▸ **Collected data**:
+++++
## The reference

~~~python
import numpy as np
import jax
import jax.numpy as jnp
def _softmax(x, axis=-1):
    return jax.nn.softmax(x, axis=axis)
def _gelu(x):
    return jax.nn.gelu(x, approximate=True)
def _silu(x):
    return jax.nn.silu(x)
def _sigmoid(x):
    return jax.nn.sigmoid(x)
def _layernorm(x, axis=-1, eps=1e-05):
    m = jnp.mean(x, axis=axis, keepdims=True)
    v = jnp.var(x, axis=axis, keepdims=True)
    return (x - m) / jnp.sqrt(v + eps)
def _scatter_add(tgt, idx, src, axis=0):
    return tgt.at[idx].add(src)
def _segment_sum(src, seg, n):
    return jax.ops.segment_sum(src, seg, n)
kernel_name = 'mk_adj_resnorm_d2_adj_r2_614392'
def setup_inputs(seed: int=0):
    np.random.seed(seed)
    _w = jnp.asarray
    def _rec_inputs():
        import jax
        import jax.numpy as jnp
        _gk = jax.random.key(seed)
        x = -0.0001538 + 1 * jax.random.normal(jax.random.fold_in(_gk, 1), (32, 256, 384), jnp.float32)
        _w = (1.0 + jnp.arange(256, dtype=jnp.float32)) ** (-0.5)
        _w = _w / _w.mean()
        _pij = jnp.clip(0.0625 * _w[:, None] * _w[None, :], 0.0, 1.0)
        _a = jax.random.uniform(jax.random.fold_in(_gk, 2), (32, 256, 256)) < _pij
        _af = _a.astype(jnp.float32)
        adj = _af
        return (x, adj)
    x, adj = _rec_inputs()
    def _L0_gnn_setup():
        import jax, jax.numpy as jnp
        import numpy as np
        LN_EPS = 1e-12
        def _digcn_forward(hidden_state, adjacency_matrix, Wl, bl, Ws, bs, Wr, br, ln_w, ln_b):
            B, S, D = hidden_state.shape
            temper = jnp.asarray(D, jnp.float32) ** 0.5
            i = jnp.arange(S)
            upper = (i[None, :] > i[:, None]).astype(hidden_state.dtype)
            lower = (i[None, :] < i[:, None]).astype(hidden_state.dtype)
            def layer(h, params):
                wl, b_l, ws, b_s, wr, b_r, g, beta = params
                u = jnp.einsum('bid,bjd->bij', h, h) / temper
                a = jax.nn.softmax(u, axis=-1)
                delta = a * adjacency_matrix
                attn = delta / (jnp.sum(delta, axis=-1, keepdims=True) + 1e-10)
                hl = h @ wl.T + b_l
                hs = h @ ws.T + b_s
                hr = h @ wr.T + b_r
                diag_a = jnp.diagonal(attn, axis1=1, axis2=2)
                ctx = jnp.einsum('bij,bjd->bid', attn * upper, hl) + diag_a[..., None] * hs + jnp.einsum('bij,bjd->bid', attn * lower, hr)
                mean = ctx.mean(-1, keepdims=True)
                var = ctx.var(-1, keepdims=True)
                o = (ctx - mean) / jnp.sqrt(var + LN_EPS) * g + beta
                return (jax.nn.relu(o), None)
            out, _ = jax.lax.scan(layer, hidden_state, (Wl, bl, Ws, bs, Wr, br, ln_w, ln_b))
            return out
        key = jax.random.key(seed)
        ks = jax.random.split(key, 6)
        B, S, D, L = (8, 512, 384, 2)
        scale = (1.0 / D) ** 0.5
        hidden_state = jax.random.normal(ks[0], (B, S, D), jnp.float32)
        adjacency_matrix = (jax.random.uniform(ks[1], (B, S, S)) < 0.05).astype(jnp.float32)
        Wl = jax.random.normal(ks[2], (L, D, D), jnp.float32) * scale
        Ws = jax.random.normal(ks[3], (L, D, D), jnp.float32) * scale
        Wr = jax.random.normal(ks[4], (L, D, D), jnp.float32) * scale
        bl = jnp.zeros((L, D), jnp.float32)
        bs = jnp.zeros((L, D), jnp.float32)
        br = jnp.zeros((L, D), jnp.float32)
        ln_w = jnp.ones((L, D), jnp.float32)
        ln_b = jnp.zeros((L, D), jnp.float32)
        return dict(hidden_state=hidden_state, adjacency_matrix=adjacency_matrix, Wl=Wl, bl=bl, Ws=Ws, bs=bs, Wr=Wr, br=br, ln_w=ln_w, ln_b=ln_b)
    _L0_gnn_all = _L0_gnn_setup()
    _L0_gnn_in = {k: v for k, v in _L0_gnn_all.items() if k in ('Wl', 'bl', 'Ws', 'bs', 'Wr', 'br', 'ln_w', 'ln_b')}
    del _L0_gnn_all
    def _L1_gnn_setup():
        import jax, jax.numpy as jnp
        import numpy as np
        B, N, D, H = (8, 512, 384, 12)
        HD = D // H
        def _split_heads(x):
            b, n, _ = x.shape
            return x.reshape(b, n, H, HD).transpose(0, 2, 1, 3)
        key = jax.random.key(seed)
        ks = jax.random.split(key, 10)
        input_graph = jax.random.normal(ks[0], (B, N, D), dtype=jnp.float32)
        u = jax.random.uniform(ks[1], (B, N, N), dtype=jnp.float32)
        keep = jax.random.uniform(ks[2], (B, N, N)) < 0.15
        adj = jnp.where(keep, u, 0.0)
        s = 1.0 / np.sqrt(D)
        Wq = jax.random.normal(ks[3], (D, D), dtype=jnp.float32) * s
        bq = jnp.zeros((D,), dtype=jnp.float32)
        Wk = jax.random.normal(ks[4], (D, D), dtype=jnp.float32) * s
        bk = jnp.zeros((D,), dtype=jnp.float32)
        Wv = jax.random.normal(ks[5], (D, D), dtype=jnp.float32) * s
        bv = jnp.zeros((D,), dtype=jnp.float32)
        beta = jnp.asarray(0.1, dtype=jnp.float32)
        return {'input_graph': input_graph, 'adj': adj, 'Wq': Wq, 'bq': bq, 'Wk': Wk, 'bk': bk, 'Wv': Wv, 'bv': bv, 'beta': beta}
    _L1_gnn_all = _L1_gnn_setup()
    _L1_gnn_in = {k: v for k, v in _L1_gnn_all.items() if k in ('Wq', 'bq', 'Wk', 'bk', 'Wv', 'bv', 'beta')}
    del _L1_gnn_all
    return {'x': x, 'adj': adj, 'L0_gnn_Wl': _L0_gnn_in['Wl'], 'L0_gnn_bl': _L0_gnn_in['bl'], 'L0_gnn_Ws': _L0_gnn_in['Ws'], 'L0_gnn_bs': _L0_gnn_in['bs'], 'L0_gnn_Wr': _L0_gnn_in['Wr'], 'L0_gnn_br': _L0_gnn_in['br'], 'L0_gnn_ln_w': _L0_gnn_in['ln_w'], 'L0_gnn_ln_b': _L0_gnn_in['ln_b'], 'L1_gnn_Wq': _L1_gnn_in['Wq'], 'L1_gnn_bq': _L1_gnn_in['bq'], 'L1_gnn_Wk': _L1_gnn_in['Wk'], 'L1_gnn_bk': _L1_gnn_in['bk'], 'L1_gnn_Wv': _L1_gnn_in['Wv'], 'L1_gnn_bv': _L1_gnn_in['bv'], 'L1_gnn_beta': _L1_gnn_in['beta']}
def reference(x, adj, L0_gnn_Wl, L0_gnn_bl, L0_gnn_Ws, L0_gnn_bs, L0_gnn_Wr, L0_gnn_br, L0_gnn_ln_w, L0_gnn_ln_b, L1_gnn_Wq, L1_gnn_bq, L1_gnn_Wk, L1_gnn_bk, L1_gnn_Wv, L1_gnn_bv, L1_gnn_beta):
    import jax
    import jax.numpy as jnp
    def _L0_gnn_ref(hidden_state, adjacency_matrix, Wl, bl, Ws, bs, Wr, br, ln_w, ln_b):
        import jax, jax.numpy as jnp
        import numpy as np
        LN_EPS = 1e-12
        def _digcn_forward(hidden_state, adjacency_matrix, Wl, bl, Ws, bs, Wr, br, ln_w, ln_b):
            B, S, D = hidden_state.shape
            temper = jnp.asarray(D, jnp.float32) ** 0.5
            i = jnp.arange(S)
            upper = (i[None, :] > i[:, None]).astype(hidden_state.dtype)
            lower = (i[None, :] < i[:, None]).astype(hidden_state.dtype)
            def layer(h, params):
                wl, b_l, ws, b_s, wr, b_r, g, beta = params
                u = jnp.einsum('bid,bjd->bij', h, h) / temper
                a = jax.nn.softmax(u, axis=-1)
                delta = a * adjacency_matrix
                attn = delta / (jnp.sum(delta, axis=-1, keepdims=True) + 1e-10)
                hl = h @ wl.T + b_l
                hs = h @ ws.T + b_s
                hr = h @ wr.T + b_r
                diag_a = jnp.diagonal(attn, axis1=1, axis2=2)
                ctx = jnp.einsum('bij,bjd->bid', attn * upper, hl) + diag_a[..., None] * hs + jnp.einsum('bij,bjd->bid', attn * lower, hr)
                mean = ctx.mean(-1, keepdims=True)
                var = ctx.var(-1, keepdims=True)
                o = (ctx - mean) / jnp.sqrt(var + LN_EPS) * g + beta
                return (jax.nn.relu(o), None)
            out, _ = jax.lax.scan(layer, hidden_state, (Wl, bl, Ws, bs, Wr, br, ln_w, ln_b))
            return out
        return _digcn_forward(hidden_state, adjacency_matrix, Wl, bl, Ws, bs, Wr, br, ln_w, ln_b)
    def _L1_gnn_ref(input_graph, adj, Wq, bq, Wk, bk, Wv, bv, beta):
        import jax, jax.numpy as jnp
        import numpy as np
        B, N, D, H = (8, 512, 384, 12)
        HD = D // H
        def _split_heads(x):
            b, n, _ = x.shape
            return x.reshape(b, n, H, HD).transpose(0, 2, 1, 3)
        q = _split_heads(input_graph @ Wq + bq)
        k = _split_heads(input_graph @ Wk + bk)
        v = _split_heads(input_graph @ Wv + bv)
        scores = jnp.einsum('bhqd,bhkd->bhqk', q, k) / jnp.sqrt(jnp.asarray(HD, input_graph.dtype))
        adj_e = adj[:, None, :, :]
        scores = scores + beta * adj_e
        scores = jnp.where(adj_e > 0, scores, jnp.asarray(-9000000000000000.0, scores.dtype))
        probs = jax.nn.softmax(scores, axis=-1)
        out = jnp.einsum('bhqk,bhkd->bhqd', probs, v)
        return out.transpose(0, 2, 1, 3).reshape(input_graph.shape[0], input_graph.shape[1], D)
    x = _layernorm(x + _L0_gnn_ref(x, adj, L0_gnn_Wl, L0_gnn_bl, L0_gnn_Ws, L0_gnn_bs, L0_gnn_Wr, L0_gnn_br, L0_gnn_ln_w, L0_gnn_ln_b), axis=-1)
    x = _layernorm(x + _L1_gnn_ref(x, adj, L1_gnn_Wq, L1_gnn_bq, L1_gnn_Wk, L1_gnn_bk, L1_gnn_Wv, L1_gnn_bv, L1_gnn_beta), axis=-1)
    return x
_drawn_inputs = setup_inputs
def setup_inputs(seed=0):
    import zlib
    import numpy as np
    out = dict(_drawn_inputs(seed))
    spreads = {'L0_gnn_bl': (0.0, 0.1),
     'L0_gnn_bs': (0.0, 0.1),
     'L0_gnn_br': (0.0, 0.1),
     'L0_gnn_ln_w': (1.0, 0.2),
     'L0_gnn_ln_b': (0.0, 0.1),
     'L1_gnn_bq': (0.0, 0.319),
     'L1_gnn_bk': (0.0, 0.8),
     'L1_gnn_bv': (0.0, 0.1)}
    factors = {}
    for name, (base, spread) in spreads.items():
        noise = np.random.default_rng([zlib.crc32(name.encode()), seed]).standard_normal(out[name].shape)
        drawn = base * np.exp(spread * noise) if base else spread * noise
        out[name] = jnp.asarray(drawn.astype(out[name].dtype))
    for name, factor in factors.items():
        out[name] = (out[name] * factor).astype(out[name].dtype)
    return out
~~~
+++++
Retype only the stretch of lines above starting at the one with "scores = jnp.einsum('bhqd,bhkd->bhqk', q, k)" and stopping at the one with "drawn = base", exactly as written, with both kept.

▸ **ANSWER SPACE**:
        scores = jnp.einsum('bhqd,bhkd->bhqk', q, k) / jnp.sqrt(jnp.asarray(HD, input_graph.dtype))
        adj_e = adj[:, None, :, :]
        scores = scores + beta * adj_e
        scores = jnp.where(adj_e > 0, scores, jnp.asarray(-9000000000000000.0, scores.dtype))
        probs = jax.nn.softmax(scores, axis=-1)
        out = jnp.einsum('bhqk,bhkd->bhqd', probs, v)
        return out.transpose(0, 2, 1, 3).reshape(input_graph.shape[0], input_graph.shape[1], D)
    x = _layernorm(x + _L0_gnn_ref(x, adj, L0_gnn_Wl, L0_gnn_bl, L0_gnn_Ws, L0_gnn_bs, L0_gnn_Wr, L0_gnn_br, L0_gnn_ln_w, L0_gnn_ln_b), axis=-1)
    x = _layernorm(x + _L1_gnn_ref(x, adj, L1_gnn_Wq, L1_gnn_bq, L1_gnn_Wk, L1_gnn_bk, L1_gnn_Wv, L1_gnn_bv, L1_gnn_beta), axis=-1)
    return x
_drawn_inputs = setup_inputs
def setup_inputs(seed=0):
    import zlib
    import numpy as np
    out = dict(_drawn_inputs(seed))
    spreads = {'L0_gnn_bl': (0.0, 0.1),
     'L0_gnn_bs': (0.0, 0.1),
     'L0_gnn_br': (0.0, 0.1),
     'L0_gnn_ln_w': (1.0, 0.2),
     'L0_gnn_ln_b': (0.0, 0.1),
     'L1_gnn_bq': (0.0, 0.319),
     'L1_gnn_bk': (0.0, 0.8),
     'L1_gnn_bv': (0.0, 0.1)}
    factors = {}
    for name, (base, spread) in spreads.items():
        noise = np.random.default_rng([zlib.crc32(name.encode()), seed]).standard_normal(out[name].shape)
        drawn = base * np.exp(spread * noise) if base else spread * noise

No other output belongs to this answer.